Abstracts

Exploring Autonomic Responses in Epilepsy: Insights from Cortical Stimulation

Abstract number : 2.342
Submission category : 6. Cormorbidity (Somatic and Psychiatric)
Year : 2024
Submission ID : 216
Source : www.aesnet.org
Presentation date : 12/8/2024 12:00:00 AM
Published date :

Authors :
Presenting Author: Hellen Kreinter, MD – Western University

Leena Shoemaker, PhD – Western University
Jorge Burneo, MD, MSPH, FAAN, FAES, FRCPC – Western University, London Ontario Canada
Giovanni Pellegrino, MD, PhD – Western University
David Steven, MD, MPH, FRCSC, FACS – Western University
Jonathan Lau, MD, PhD, FRCSC – Western University, London Ontario Canada
Keith MacDougall, MD – Western University
Michelle-Lee Jones, MD, FRCPC – Western University, London Ontario Canada
David Diosy, MD – Western University
J. Kevin Shoemaker, PhD – Western University
Ana Suller-Marti, MD, PhD – Schulich School of Medicine and Dentistry Western University London Health Sciences Center

Rationale: The leading cause of death in patients with drug-resistant epilepsy is attributed to sudden unexpected death in epilepsy (SUDEP). The mechanisms for SUDEP are still unclear; however, three main hypotheses include respiratory dysfunction, cardiac arrhythmias, and alterations in cerebral blood flow autoregulation. Cortical stimulation (CS) has been used to analyze different physiological-hemodynamic and pathological responses after stimulating specific brain structures in patients with epilepsy. This abstract summarizes the hemodynamic outcomes of seizures induced by electrical stimulation of regions within the central autonomic network (CAN), which could expand knowledge of the autonomic system in patients with epilepsy and its potential implications for SUDEP.




Methods: In this prospective study, we are recording, collecting, and analyzing electrophysiological parameters, including heart rate, blood pressure, respiration, and intracranial recordings during the clinical CS study in patients implanted with depth electrodes.

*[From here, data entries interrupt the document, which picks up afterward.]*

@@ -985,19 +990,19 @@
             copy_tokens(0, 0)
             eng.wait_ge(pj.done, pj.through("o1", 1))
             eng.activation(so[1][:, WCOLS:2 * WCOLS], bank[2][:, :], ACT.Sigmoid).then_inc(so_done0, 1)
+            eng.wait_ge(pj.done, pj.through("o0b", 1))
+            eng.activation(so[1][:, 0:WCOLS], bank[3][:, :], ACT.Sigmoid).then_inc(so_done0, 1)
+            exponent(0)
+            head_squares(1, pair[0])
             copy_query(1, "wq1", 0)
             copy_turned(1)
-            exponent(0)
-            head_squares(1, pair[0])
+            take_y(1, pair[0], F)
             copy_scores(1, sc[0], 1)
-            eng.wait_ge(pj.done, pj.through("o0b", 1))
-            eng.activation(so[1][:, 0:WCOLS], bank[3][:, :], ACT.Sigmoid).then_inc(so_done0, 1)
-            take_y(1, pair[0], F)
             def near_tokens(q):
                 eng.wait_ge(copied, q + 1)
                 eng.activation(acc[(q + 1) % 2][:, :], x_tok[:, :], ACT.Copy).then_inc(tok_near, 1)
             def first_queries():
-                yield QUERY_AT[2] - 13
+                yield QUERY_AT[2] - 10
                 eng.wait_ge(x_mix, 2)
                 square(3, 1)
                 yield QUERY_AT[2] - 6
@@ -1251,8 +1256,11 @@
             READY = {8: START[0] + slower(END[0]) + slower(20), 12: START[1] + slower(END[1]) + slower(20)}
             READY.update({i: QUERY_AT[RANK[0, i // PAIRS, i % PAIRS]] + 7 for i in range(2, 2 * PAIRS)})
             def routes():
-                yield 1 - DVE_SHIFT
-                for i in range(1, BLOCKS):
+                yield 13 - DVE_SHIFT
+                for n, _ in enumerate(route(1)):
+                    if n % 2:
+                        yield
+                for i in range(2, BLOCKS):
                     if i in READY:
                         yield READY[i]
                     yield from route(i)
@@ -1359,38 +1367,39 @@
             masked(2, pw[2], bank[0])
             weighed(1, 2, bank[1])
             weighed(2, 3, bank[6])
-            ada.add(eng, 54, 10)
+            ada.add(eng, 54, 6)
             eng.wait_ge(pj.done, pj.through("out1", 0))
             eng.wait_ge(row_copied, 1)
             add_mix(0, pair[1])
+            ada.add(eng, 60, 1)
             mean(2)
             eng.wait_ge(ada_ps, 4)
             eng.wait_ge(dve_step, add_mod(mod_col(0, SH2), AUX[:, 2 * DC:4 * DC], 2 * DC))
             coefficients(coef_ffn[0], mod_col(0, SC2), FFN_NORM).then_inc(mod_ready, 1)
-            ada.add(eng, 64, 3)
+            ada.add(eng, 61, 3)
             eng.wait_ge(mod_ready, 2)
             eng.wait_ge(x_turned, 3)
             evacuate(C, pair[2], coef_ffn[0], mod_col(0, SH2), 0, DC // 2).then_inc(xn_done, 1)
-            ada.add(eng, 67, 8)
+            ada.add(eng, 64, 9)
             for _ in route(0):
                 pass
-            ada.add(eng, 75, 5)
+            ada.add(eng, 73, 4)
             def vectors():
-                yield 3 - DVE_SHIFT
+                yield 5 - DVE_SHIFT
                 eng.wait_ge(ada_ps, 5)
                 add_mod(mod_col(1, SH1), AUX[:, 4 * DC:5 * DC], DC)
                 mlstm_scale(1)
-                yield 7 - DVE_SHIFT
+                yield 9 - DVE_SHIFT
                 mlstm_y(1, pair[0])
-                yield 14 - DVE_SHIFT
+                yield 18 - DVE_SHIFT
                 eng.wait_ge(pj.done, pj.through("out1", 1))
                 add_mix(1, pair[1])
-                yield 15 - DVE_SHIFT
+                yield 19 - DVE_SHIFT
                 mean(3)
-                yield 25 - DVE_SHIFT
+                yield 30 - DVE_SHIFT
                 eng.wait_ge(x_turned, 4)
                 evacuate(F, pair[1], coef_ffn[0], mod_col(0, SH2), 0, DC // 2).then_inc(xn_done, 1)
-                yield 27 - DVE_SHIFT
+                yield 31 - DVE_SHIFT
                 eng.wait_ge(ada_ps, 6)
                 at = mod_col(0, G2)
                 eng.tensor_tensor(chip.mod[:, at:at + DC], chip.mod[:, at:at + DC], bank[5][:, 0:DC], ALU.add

Results: Seventeen patients who underwent CS with simultaneous recording of hemodynamic variables were included. The preliminary analysis of five of these patients showed the following information. Case 1: A clinical seizure was triggered after stimulating the right anterior hippocampus (RAHc) with 2 mA. Hemodynamically, the response was tachycardia and hypertension. Epileptogenic zone (EZ) post-SEEG: multifocal (bitemporal and right lingula). Case 2: A clinical seizure was triggered after stimulating the left posterior insula at 4mA. Hemodynamically, the response was tachycardia. EZ post-SEEG: left posterior temporal. Case 3: A clinical seizure was triggered after stimulating the RAHc at 2mA. The hemodynamic response was hypertension and tachycardia. EZ post-SEEG: Right opercular-insular region. Case 4: A clinical seizure was triggered after stimulating the LAHc at 6 mA. The hemodynamic response was hypotension and tachycardia. EZ post-SEEG: Right mesial temporal. Case 5: A clinical seizure was triggered after stimulating the left amygdala at 7 mA. The hemodynamic response was hypertension and tachycardia. EZ post-SEEG: Bilateral mesial temporal.

Conclusions: Seizures triggered during the CS on structures associated with the CAN may produce autonomic responses; the most common ones seen in our patients are hypertension and tachycardia. The results may be influenced by other factors, including medications and comorbidities. More data is needed to establish associations and understand the possible relations with SUDEP.

Funding: No financial support was received for this study.